カタブツ竜王の過保護な求婚
しかし、その笑みにふと苦いものを滲ませる。
「宝石じゃなくて、がっかりしたか?」
「まさか! 本当に素晴らしい宝物です!」
「……そうか」
小さく息を吐いたカインは、レイナの上気した頬にそっと触れた。
あまりにも一瞬のことで、レイナの思考が追いつく頃にはもう繋いだままの方の手を引かれ、別の場所へと導かれていた。
「あそこに少し土地が空いているだろう?」
「あ、はい」
カインが指差す方を確認して、レイナは頷いた。
一区画分の土地が耕された状態で空いている。
「何かあそこで育てるつもりなんだが、何がいいと思う?」
「わたしが決めてもいいのですか⁉」
「ああ」
「それは……あの、一種類だけですか?」
「いや……品種にもよるが、ひとつに絞る必要はないと思う。
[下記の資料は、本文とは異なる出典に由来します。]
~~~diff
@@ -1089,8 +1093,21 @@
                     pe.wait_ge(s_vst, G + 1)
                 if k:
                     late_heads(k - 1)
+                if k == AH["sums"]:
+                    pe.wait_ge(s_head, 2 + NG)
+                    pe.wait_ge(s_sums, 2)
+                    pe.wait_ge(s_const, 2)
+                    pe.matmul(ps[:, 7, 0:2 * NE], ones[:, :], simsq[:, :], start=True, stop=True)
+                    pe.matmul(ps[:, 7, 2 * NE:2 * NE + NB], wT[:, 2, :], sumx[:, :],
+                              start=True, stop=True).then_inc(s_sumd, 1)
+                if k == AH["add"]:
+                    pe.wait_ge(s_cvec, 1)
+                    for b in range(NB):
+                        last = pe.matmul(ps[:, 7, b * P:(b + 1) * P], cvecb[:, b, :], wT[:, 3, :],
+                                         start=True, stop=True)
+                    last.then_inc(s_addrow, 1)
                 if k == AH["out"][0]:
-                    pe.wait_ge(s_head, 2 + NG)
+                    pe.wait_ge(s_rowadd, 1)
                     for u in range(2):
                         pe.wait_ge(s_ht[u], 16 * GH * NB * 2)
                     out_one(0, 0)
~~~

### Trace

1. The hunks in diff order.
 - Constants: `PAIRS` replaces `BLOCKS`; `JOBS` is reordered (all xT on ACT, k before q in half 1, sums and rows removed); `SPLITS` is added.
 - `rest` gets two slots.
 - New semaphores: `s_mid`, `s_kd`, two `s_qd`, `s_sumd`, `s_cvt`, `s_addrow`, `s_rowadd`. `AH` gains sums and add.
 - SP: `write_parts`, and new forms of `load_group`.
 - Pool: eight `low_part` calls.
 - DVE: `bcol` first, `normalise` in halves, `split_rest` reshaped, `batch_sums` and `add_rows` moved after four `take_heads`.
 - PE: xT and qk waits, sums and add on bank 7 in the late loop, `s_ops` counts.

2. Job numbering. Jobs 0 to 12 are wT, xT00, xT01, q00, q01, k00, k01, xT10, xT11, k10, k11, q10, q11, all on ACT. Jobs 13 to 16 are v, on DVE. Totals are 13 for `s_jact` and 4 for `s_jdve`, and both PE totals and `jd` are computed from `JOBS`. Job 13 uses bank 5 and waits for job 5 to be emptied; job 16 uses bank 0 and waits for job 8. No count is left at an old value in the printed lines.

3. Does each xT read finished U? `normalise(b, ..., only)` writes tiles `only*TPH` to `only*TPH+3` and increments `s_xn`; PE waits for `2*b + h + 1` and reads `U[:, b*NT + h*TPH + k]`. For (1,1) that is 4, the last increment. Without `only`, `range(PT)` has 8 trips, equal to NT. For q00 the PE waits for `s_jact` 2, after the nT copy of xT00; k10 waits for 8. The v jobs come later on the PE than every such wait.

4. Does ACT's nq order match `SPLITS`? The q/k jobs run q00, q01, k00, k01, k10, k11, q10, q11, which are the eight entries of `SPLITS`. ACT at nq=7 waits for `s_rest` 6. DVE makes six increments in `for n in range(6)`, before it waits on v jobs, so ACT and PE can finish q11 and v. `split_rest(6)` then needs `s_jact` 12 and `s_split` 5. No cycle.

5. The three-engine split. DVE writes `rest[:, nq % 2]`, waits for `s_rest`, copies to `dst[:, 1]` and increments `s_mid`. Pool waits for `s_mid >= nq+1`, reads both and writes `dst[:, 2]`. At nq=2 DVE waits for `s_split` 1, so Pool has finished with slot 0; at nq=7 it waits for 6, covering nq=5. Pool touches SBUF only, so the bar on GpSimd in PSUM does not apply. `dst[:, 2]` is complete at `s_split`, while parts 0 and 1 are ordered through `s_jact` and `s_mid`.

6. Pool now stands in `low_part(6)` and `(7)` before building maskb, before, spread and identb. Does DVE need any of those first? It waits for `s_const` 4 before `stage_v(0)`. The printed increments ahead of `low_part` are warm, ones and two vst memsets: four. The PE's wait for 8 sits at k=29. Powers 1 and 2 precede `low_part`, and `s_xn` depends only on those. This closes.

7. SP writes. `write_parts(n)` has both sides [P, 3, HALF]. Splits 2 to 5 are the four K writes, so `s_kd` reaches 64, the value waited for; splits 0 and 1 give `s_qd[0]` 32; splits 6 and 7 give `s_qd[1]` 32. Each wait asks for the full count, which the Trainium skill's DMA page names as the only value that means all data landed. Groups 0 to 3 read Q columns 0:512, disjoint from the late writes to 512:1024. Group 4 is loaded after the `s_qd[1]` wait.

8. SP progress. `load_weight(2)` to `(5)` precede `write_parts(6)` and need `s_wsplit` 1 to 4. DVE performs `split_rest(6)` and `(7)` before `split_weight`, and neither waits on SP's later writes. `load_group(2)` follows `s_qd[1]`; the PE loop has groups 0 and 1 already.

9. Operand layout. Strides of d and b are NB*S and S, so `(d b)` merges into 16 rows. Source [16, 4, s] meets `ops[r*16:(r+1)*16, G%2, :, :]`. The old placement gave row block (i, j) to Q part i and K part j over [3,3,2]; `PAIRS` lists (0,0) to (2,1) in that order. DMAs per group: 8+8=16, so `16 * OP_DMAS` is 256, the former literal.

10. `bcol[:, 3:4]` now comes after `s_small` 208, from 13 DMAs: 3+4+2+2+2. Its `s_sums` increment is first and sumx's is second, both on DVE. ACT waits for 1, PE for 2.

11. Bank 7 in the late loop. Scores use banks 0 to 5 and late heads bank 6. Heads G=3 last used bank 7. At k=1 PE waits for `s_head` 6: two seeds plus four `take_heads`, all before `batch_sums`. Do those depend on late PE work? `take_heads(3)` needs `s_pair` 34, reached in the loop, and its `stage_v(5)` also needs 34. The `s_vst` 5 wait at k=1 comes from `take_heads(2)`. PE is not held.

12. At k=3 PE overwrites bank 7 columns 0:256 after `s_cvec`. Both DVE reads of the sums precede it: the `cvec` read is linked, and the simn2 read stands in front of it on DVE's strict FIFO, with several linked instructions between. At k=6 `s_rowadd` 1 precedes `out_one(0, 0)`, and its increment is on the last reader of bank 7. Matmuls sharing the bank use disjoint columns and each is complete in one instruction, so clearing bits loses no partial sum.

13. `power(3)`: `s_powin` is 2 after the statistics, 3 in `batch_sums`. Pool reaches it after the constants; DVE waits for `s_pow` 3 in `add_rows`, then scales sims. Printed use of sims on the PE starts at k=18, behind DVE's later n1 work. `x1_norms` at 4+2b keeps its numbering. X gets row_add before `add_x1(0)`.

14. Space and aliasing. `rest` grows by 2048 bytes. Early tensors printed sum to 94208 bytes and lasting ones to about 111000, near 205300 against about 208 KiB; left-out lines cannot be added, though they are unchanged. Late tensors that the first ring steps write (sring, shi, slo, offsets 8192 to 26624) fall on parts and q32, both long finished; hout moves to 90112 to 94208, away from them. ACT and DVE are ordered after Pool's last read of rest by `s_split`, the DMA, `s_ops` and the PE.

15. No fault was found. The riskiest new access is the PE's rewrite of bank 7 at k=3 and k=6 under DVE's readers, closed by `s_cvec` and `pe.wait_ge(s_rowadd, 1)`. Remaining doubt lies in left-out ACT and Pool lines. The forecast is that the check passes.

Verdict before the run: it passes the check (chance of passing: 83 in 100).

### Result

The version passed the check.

ここの管理人と相談すればいい。あとで紹介する」
「はい! ありがとうございます! あの、それで、種蒔きとか……わたしも参加させてもらえないでしょうか? 見ているだけでも……」
フロメシアの宮殿では絶対に許されない願いだ。
それでもここでなら、カインなら許してくれるのではないかと、わがままを口にしてみた。
「もちろん、それが望みならいっこうにかまわない。母上も妹のジェマも、ここにはよく出入りしている」
「本当に⁉」
「ああ」
思いがけない、予想以上の言葉に、レイナは興奮して声をあげた。お淑やかな王太子妃はもはや姿を消している。
しかし、カインは気にした様子もない。
「それと、これからは自由にここへ出入りしてくれ。私は……あまり時間が取れないから、侍女たちと入ってかまわない。今日だけは、二人だけの方がゆっくりできるかと思ったんだ」
顔をそむけて言うカインの耳は赤い。だがレイナは、ぼそりと言われたことが嬉しすぎて気付かなかった。
それからもうしばらくの間、レイナは夢見心地で二人の時間を過ごした。